Desde el Renacimiento hasta el siglo XX –cuando se irguió como santo patrono de la comunidad gay–, la imagen fue explorada por los artistas como excusa para una investigación sobre la anatomía humana (su iconografía construyó e inmortalizó una nueva belleza masculina) y, a la vez, como símbolo de la agonía y el éxtasis.

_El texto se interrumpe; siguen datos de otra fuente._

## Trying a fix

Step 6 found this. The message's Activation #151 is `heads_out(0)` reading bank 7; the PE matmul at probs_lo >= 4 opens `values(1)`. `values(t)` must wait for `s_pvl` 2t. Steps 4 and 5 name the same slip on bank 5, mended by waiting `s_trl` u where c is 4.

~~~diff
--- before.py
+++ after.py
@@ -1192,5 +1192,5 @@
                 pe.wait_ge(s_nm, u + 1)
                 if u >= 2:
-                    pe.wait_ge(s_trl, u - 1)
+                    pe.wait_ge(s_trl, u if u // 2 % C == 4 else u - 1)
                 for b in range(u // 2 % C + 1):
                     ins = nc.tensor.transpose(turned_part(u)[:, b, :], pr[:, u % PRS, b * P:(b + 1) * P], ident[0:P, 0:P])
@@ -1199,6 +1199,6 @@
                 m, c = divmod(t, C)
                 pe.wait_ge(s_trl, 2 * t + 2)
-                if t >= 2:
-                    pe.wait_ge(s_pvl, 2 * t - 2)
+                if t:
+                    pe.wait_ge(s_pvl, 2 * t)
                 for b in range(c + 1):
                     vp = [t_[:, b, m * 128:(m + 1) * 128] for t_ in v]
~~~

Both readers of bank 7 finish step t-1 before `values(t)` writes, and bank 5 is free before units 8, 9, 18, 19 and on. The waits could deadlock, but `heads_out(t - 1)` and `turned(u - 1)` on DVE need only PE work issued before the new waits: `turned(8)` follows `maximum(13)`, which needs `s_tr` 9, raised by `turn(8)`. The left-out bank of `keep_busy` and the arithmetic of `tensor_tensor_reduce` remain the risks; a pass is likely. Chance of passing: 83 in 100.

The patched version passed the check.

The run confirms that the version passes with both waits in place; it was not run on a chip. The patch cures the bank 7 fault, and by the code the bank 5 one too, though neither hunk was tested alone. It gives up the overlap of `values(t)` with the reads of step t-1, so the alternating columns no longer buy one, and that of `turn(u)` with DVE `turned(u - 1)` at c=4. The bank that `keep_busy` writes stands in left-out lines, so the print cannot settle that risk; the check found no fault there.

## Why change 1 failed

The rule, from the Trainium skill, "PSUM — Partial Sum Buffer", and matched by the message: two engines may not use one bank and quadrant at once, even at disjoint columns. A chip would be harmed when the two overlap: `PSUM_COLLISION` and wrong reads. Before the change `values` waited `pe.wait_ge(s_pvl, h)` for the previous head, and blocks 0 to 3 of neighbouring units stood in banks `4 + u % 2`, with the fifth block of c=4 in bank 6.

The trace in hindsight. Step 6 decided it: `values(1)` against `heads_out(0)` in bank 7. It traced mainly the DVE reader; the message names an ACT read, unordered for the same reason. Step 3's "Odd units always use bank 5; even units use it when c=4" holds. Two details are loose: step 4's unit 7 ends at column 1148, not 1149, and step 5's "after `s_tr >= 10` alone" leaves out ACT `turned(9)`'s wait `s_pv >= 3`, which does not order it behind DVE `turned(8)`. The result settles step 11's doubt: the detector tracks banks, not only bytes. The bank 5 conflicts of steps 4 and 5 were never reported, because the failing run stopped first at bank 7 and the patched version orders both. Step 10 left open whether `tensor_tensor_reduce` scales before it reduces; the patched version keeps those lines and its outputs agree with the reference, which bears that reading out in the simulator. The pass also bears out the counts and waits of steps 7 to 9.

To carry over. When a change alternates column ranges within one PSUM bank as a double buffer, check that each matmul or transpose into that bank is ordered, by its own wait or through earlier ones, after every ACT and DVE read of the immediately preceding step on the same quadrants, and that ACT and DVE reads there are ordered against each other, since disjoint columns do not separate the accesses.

Símbolo que podía ser cargado una y otra vez, como renovándose a cada paso y jamás agotarse. Tan es así que aún hoy sigue circulando. Acá van algunos apuntes sobre el santo y la flecha.En su última muestra en Sonoridad Amarilla, la dupla de Leo Chiachio y Daniel Giannone volvió sobre el tema: Los Sebastianos es un bordado enorme hecho con agujas-pluma sobre jean que, una vez más, resucita la imagen. Pero esta vez el San Sebastián se desdobla: los artistas se retratan a sí mismos atados al caño del patio escolar (quizás al colegio de monjas al que asistió Giannone y donde dice que tenía que esconder sus bordados, por miedo a que lo tildaran de maricón).

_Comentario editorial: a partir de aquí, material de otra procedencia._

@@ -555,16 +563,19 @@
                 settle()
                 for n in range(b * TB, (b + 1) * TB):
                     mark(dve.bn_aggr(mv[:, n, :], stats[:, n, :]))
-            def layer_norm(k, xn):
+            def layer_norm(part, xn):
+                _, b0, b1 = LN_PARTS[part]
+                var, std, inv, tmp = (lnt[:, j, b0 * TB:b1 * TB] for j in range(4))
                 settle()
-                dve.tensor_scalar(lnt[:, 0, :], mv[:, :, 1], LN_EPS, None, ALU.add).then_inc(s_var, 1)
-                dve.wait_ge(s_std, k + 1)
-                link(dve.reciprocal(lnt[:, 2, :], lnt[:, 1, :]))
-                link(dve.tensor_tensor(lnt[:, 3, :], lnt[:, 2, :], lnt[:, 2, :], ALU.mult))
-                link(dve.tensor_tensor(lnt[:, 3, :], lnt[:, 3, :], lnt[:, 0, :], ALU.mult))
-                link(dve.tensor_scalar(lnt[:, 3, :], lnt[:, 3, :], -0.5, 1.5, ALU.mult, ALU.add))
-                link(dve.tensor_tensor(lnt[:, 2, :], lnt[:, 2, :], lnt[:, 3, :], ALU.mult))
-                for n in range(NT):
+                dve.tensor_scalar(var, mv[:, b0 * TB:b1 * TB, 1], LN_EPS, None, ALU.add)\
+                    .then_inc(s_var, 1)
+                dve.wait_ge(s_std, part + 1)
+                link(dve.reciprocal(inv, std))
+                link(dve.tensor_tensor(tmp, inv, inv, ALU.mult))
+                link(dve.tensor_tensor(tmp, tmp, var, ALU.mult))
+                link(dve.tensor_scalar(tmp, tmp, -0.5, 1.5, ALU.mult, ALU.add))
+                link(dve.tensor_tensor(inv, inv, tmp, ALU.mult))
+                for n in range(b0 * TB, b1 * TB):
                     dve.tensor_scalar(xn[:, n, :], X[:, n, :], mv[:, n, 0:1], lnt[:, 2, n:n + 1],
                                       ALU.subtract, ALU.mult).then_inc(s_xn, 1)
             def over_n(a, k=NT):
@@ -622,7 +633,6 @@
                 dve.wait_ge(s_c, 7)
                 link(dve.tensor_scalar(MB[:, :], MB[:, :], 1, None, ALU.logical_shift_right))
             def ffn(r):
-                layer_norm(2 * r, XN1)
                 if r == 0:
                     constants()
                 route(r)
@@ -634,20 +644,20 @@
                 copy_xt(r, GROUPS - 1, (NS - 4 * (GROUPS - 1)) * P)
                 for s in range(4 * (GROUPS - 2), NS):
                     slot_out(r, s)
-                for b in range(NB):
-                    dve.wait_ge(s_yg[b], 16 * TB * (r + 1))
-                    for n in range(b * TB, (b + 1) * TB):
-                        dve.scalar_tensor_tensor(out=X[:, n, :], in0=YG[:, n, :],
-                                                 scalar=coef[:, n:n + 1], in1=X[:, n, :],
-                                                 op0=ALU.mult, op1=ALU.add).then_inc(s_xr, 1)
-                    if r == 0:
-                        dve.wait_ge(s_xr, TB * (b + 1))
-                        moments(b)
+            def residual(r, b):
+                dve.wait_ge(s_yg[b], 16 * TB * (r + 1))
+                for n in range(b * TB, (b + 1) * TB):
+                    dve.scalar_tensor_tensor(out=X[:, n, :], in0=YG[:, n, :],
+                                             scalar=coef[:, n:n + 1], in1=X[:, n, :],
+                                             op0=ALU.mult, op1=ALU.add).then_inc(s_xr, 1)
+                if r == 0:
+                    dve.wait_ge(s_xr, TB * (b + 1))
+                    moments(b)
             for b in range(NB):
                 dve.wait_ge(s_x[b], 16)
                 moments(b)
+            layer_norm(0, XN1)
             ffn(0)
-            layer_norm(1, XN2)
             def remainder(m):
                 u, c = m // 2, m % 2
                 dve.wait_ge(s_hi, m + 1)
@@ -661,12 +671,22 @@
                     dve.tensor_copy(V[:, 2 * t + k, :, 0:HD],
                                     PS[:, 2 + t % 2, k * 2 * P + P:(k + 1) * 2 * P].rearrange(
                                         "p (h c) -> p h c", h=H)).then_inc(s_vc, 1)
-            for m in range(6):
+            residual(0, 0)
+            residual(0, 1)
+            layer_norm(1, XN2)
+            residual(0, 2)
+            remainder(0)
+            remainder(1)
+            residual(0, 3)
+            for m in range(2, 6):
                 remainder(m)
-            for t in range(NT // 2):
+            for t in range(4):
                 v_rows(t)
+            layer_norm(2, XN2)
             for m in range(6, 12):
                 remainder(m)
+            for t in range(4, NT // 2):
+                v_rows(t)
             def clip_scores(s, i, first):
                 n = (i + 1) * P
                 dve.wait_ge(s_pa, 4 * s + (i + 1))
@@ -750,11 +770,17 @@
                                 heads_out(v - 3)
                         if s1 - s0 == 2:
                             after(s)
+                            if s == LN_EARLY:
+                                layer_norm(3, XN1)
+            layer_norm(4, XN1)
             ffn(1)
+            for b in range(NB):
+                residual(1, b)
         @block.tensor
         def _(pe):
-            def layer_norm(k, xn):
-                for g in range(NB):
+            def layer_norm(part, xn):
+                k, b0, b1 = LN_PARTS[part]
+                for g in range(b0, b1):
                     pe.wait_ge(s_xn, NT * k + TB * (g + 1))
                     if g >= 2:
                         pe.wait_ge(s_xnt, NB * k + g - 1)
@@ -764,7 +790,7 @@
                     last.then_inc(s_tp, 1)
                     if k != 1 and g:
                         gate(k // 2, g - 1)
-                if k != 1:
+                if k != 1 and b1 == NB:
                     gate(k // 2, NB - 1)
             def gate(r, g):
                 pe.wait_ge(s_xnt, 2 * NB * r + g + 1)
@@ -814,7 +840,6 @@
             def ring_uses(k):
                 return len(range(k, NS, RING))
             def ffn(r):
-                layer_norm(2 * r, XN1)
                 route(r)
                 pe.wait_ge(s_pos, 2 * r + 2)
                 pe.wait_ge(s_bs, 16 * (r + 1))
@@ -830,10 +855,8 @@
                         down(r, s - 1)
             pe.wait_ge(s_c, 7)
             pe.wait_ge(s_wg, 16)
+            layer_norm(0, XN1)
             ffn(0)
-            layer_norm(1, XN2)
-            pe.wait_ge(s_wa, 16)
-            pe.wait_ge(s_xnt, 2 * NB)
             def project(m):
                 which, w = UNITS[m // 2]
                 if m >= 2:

Flanqueados, ya no por las ruinas de la antigüedad y las nubes algodonosas del santo de Andrea Mantegna sino por unas flores esplendorosas, multicolores, que rodean a las figuras como terapéuticas flores de Bach que tranquilizan y curan. Y acá, presenciando la escena, no estamos más que nosotros. El dolor de Los Sebastianos es más privado y a la vez, al ser dos, la angustia se atenúa. Con los ojos cerrados y los músculos laxos, las figuras parecen haberse quedado dormidas en medio de su martirio, como acostumbrados a todo eso, o como si las flechas como agujas de anestesia los sumergieran en un sueño reparador.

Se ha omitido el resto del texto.